Вместе с захлебывающимся криком, изо рта выплеснулась белая рвотная пена.
Он появился быстро, будто стоял рядом за дверью, схватил меня под руки облокотил обмякшее тело на свои колени.
– На пей! – Он запрокидывает мою голову, большим и средним пальцем руки давит на сжатые челюсти, заставляя их раскрыться, затем вкладывает в них таблетку. Пилюля прилипает к засохшему языку.
– Пей! – врезавшаяся в губы, кромка стакана, причиняет им дикую боль.
– М-м-м – мыча от боли, давлюсь, вливаемой в горло водой. – Дай что-нибудь помощнее, щас сдохну!».
– Подожди! – Он убегает в свою комнату и уже через секунду возвращается со шприцем в руке. – Сейчас сделаю укол, должно полегчать. – стягивает с меня штаны, и быстро, почти не настраиваясь, вгоняет иглу в ягодицу. Я ору от новой дикой боли. Мне кажется, что он вонзил в меня раскалённое лезвие ножа.
– А-а-а! Ты чё уколы ставить не умеешь? Какой ты бля доктор?!
– Тш-ш-ш! Успокойся, я сделал всё аккуратно, просто у тебя слишком низкий болевой порог!

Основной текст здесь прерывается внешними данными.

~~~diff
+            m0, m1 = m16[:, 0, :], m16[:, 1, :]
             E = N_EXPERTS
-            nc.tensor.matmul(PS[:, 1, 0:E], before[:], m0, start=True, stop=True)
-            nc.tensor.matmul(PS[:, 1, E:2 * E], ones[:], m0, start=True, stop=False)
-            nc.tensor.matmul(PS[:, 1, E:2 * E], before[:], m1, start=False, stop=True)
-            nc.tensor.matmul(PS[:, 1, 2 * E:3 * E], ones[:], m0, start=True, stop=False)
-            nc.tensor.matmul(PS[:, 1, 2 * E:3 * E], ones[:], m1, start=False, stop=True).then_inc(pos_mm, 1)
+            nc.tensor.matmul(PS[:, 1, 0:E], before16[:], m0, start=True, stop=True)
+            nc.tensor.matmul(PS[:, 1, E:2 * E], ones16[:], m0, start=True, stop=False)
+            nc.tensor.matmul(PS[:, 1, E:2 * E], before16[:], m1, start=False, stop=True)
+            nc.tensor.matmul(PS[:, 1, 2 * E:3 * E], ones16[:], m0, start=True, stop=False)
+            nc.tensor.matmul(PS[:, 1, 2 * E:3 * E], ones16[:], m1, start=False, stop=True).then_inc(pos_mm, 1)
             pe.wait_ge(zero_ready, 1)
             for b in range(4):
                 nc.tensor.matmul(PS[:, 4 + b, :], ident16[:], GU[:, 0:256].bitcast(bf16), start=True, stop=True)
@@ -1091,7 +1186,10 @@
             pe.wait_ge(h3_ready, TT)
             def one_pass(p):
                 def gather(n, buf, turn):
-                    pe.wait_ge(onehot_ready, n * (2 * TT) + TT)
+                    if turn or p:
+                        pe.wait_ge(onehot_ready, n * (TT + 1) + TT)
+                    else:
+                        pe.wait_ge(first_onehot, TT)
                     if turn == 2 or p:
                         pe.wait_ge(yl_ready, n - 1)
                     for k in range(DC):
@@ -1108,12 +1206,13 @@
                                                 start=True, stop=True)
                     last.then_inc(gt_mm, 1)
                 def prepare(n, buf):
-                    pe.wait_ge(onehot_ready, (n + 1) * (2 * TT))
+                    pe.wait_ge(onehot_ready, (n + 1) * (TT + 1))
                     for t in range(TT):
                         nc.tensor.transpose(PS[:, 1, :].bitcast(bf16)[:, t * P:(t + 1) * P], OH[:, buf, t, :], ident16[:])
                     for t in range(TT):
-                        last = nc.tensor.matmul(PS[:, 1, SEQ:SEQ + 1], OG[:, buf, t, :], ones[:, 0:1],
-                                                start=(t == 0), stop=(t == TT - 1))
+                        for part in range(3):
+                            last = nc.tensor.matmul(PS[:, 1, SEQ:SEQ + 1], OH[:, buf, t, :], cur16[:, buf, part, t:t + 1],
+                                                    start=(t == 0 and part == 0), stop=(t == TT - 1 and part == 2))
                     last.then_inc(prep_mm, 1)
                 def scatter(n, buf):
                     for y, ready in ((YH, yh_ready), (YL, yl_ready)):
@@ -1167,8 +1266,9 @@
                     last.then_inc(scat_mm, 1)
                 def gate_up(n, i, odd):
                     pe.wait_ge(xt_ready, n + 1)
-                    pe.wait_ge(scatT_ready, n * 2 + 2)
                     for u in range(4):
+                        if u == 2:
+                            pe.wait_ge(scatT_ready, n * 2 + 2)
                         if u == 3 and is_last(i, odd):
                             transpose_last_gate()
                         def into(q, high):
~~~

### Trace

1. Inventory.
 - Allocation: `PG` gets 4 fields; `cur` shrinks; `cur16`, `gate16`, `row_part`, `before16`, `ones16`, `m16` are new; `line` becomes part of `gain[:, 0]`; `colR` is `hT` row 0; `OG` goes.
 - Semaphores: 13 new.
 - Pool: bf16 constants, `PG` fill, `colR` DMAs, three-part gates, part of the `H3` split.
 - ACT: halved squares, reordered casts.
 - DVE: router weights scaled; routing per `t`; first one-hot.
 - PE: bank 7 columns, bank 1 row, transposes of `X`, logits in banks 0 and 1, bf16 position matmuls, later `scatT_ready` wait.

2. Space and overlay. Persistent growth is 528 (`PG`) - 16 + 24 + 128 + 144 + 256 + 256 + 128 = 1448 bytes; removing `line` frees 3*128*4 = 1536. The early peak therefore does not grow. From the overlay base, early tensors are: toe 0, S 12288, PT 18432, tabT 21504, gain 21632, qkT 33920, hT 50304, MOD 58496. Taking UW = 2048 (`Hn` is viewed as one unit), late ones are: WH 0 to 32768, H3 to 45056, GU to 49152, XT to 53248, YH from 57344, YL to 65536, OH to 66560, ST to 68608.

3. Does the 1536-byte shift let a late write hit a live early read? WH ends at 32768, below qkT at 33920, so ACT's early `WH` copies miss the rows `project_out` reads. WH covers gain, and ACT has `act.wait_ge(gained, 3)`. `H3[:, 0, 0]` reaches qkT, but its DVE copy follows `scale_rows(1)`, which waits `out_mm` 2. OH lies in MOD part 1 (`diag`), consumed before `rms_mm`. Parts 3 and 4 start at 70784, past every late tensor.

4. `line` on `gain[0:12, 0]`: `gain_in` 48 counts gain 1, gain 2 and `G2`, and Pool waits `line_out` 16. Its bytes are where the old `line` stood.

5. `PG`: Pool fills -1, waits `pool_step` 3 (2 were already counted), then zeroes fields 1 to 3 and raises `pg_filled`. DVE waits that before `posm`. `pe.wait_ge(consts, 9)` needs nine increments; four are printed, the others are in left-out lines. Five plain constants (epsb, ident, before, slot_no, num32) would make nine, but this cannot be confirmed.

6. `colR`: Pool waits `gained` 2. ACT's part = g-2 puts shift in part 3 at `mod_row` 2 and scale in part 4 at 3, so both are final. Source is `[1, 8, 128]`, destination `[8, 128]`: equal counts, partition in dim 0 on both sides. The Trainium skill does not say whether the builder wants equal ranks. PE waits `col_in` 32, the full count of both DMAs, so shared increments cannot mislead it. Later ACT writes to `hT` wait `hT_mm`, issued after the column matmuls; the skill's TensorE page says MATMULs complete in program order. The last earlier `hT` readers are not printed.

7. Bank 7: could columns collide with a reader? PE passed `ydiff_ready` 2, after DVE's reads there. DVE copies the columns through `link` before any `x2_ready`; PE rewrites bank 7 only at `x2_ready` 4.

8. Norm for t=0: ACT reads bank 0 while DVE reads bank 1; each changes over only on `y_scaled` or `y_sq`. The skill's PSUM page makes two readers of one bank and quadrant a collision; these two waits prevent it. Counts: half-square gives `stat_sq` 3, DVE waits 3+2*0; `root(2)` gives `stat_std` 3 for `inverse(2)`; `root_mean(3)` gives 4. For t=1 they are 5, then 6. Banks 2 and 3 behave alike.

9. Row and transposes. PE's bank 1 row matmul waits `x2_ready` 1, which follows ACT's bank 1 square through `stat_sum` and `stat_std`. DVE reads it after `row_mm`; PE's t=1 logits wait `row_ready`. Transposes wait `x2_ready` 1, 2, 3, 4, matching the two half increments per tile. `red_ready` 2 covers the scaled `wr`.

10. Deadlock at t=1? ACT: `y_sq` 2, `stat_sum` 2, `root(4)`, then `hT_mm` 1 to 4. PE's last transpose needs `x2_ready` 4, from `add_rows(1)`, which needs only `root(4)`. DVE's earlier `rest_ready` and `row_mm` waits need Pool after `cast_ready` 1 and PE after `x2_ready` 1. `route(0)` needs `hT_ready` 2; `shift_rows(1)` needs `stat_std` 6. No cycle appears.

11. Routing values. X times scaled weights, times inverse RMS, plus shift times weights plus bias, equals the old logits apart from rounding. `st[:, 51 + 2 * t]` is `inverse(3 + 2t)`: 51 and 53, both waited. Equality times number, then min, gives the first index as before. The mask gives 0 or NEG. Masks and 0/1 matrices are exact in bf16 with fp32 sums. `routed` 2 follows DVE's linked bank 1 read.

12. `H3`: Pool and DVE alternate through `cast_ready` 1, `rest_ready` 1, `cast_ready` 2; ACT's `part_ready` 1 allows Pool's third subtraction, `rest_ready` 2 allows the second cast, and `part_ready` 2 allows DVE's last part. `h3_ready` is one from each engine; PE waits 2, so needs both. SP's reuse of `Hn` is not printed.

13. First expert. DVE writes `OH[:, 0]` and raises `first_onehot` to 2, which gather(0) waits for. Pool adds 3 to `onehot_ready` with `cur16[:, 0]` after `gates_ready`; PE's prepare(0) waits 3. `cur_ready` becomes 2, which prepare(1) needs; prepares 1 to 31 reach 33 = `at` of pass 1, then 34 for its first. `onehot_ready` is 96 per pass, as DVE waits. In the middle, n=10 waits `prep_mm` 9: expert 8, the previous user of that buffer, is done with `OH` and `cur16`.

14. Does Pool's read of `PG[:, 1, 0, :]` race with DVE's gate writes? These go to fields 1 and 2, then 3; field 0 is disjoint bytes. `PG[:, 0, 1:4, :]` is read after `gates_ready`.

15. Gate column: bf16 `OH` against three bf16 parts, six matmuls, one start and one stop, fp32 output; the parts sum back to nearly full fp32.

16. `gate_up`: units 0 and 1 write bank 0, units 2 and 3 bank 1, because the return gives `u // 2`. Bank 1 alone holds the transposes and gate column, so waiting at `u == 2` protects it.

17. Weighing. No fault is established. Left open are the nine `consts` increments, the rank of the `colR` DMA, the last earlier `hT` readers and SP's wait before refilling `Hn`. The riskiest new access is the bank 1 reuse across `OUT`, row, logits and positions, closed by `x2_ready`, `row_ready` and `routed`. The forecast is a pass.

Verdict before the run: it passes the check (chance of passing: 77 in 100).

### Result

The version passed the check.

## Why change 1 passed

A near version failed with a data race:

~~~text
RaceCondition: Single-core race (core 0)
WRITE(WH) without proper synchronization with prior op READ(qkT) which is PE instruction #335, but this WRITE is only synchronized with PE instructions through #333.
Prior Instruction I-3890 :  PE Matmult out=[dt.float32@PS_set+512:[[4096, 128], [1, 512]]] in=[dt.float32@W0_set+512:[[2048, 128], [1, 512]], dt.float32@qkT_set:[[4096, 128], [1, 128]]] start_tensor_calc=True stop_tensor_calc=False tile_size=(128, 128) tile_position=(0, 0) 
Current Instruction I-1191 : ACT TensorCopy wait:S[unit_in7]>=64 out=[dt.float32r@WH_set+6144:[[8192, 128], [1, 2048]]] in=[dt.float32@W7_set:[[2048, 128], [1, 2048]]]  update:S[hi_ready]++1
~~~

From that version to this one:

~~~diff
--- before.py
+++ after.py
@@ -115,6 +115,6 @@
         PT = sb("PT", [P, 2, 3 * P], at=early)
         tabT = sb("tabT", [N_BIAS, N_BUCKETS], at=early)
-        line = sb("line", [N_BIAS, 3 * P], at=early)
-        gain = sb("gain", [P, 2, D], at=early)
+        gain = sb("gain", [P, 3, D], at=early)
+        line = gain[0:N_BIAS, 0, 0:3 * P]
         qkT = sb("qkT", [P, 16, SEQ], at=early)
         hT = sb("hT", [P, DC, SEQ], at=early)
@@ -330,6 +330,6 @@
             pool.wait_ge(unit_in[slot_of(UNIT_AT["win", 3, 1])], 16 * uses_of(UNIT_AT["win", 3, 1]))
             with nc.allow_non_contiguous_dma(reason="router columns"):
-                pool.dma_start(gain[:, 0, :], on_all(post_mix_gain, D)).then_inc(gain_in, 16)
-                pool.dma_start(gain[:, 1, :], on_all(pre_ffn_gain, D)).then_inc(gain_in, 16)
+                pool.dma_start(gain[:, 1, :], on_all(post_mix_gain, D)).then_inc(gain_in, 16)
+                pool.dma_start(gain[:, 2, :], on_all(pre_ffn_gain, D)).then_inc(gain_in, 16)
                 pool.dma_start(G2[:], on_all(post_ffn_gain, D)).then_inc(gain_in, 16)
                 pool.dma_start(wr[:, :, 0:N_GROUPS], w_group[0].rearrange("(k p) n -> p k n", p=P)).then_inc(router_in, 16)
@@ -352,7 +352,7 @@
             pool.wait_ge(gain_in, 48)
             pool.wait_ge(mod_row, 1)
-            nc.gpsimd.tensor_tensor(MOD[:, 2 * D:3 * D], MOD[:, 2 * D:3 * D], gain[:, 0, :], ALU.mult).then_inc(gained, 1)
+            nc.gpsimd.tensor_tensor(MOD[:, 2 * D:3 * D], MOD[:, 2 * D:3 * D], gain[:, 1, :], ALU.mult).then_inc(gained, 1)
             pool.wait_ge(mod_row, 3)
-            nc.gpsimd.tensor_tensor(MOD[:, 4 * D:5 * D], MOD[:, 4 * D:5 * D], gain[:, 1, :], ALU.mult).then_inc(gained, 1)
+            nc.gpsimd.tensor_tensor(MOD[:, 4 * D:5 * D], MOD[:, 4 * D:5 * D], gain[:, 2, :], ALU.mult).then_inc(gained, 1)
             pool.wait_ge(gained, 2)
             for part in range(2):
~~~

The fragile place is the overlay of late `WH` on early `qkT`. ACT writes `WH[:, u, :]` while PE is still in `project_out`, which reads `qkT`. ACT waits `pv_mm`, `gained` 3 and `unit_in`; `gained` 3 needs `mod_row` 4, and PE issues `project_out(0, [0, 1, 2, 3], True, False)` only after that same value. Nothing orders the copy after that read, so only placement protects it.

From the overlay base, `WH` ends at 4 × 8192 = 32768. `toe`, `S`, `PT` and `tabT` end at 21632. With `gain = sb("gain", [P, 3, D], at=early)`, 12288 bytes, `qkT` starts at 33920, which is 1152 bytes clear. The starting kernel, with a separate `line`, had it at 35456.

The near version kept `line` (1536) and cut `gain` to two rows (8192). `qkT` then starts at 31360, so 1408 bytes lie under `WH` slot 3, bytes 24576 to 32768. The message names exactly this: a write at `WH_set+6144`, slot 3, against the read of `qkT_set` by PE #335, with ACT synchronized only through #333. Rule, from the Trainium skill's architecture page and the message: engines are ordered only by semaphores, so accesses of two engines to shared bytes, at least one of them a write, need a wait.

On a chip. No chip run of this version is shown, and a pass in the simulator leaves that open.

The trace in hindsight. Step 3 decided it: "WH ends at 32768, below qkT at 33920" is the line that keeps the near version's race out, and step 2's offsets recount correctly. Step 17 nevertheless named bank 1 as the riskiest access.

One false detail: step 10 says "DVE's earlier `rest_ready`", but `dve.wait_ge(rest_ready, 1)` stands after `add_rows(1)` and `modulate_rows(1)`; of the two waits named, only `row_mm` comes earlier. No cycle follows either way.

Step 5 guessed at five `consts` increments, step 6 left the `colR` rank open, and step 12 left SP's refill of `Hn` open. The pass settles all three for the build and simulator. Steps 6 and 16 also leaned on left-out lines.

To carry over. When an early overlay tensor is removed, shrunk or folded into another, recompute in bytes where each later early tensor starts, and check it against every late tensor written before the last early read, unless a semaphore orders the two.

Болевой порог! Эта фраза застревает у меня в голове, и проворачивается там вперемешку с болью, как бельё в стиральной машинке. Что-то очень важное связано с этим выражением, что-то, что заставило мозг жадно ухватить его, несмотря на невыносимую боль. Кто, когда и зачем произносил эту фразу? Как она связана со мной? Какое отношение она имеет ко всей происходящей чертовщине?
***
Боль отступала долго, постепенно, но даже частичное её снятие, принесло мне значительное облегчение. С помощью Эммануила я перебрался на кровать, где маялся ещё неопределённое количество времени, пока не уснул. В этот раз, видения меня не посещали. Может быть они и были, но я ничего не запомнил, так как был погружен в очень глубокое и вязкое сонное болото. Проснулся, когда за окном было уже черно. Боли не было, но вставать не хотелось. Я боялся, что она проснётся вместе с телом.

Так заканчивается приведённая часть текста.